Перед тем, как уйти, он подмигивает Соне, и она слегка улыбается. Я обожаю эту ее полуулыбку, когда губы приоткрываются и виден краешек белых зубов. Я наклоняюсь и целую ее, потому что просто не могу удержаться, и она отвечает мне, стягивает с меня футболку, а я лезу руками ей под халат. У нее очень гладкая и мягкая кожа, такая прохладная и свежая. Я слегка сжимаю ее грудь, и Соня прерывисто вздыхает. В трусиках у нее мокро, она точно меня хочет, и я не хочу ждать, чтобы она передумала. Я проталкиваю палец и понимаю, что слишком узко. Раньше ни у кого так не было. Соня целует меня и подается мне навстречу, говорит:
- Давай еще, не тяни.
- Подожди, - я отстраняюсь, пытаюсь привести мысли в порядок, отвлечься от ее запаха, который теперь еще сильнее, окутывает меня, как одеялом, - Ты никогда раньше этим не занималась?
- Нет, а теперь хочу, не задавай вопросов.
Но я не могу не задавать вопросов. Я очень ее хочу, но если она целка, то ничего не будет.
- И с Поэтом? Вы же живете вместе?
- И что? – она закатывает глаза.
Я продолжаю ее целовать, и я все еще хочу ее, но я не хочу причинять ей боль — вдруг она из-за этого никогда больше не захочет?
- Ты же не собираешься остановиться? – спрашивает она, притягивая меня к себе и осыпая мою грудь поцелуями.
Нет, если она сама не попросит, я не остановлюсь.
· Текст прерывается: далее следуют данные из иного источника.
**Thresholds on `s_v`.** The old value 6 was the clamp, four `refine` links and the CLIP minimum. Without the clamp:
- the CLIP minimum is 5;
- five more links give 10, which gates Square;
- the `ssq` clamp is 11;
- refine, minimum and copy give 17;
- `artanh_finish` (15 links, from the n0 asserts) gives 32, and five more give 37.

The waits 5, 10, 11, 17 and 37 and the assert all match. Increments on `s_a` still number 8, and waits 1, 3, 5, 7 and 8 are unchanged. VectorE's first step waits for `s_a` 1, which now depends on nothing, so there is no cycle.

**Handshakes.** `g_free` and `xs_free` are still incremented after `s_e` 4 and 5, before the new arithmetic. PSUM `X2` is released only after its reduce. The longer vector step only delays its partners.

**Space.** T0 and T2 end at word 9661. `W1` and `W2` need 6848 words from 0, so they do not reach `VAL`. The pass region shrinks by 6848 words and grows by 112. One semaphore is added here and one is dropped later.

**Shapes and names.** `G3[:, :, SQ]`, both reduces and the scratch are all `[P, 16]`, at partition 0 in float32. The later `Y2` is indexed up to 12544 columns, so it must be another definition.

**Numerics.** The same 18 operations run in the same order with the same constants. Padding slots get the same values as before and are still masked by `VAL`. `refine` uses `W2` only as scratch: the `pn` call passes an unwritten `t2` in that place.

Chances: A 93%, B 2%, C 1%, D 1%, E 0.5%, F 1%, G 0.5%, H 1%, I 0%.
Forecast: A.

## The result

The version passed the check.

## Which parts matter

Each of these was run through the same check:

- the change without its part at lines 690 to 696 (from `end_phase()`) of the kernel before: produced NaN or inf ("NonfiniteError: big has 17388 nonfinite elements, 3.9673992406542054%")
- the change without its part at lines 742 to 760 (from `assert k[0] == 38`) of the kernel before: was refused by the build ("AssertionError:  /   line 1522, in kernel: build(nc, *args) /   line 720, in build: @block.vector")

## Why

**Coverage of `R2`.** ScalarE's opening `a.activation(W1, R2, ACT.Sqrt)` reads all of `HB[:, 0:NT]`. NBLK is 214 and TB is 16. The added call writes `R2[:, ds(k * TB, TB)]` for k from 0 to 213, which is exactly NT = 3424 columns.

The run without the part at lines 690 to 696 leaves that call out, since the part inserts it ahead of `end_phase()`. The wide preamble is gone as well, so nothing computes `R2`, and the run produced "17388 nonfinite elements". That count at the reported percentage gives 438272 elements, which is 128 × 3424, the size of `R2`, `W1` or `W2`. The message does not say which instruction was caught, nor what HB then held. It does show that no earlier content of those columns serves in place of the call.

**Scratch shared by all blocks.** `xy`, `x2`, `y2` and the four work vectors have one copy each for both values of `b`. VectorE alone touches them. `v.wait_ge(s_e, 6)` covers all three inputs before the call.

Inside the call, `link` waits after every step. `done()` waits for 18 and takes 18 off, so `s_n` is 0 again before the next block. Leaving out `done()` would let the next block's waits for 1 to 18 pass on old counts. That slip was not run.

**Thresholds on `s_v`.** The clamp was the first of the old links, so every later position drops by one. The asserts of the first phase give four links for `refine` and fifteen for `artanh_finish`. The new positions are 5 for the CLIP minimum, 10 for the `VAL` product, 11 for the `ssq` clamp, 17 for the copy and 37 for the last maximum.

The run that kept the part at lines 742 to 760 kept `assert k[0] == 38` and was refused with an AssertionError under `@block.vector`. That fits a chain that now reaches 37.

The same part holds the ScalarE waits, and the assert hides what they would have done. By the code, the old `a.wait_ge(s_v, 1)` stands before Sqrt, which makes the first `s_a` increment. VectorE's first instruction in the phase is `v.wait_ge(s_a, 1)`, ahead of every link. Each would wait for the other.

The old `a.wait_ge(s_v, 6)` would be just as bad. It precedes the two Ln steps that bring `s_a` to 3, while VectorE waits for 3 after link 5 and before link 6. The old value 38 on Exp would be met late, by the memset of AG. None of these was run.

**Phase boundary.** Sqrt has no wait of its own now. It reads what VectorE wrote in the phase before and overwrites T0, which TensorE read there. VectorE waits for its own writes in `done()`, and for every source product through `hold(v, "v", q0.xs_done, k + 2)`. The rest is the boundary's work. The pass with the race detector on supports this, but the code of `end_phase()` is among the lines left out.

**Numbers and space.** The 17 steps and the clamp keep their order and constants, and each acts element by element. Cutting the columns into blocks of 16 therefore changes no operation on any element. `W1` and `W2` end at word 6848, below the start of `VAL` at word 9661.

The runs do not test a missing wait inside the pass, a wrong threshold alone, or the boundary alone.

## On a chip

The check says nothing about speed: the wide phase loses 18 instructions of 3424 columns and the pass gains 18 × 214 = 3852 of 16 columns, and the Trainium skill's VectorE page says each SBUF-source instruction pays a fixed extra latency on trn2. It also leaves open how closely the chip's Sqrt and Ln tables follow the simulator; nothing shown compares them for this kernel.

Я скольжу между ее ног, не проникая внутрь, но, видимо, задеваю какую-то точку, потому что Соня извивается и громко стонет, ее лицо искажает гримаса удовольствия, она прикусывает губу. И я кончаю на ее живот.
- Так нечестно, - говорит она, когда я лежу, уткнувшись в ее плечо, и пытаюсь выровнять дыхание, - Если вы будете так делать, я никогда не лишусь девственности.
- Поэт тоже так делает? – спрашиваю я.
- Было разок. Он сказал, что мне лучше с тобой этим заняться, потому что у тебя огромный опыт по этой части.
Вот это подстава. Поэт меня как-то спрашивал, трахал ли я девственницу. Ну, я и ответил, что много раз. Потому что - как он проверит?